# HOW TO COMPLETE THIS TASK
Each line of the records that includes "code" should be found and copied.

═══ DATASET RECORDS

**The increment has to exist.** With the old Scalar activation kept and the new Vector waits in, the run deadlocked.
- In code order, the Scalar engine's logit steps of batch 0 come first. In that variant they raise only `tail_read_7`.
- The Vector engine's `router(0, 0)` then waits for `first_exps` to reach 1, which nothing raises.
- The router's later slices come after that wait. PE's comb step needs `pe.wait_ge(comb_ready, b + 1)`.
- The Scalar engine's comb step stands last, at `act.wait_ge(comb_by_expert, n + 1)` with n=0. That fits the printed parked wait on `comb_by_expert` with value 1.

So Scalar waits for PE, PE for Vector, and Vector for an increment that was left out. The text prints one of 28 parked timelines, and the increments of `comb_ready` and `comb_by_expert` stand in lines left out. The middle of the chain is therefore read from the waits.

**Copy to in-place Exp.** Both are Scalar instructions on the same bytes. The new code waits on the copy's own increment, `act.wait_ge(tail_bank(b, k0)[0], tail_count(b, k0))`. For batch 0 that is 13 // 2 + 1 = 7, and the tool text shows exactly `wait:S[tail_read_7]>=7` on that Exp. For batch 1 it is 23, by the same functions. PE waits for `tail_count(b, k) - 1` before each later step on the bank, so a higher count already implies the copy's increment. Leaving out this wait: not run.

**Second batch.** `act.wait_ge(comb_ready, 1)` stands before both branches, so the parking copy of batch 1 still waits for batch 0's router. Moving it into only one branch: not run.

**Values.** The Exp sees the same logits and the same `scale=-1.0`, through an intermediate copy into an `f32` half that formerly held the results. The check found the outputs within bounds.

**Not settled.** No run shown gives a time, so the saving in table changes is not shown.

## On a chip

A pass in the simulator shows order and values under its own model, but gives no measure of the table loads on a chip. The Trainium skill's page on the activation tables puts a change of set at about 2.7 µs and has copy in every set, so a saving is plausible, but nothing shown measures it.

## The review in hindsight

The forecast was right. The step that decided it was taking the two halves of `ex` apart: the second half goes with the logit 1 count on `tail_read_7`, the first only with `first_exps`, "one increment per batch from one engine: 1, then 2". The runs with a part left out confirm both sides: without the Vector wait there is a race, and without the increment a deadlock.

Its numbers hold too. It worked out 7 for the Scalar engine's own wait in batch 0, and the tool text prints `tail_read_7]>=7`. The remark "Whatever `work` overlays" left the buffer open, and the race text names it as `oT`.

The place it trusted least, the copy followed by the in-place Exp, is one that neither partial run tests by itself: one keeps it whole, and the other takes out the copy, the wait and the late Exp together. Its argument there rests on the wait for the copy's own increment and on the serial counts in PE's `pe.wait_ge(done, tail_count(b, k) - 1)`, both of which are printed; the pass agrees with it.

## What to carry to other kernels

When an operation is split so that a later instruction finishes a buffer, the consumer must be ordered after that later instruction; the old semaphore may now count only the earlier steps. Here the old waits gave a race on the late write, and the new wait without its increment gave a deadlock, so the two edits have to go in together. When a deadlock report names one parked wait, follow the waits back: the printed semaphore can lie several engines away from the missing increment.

══════

# RESPONSE TO THIS TASK
- In code order, the Scalar engine's logit steps of batch 0 come first. In that variant they raise only `tail_read_7`.
**Copy to in-place Exp.** Both are Scalar instructions on the same bytes. The new code waits on the copy's own increment, `act.wait_ge(tail_bank(b, k0)[0], tail_count(b, k0))`. For batch 0 that is 13 // 2 + 1 = 7, and the tool text shows exactly `wait:S[tail_read_7]>=7` on that Exp. For batch 1 it is 23, by the same functions. PE waits for `tail_count(b, k) - 1` before each later step on the bank, so a higher count already implies the copy's increment. Leaving out this wait: not run.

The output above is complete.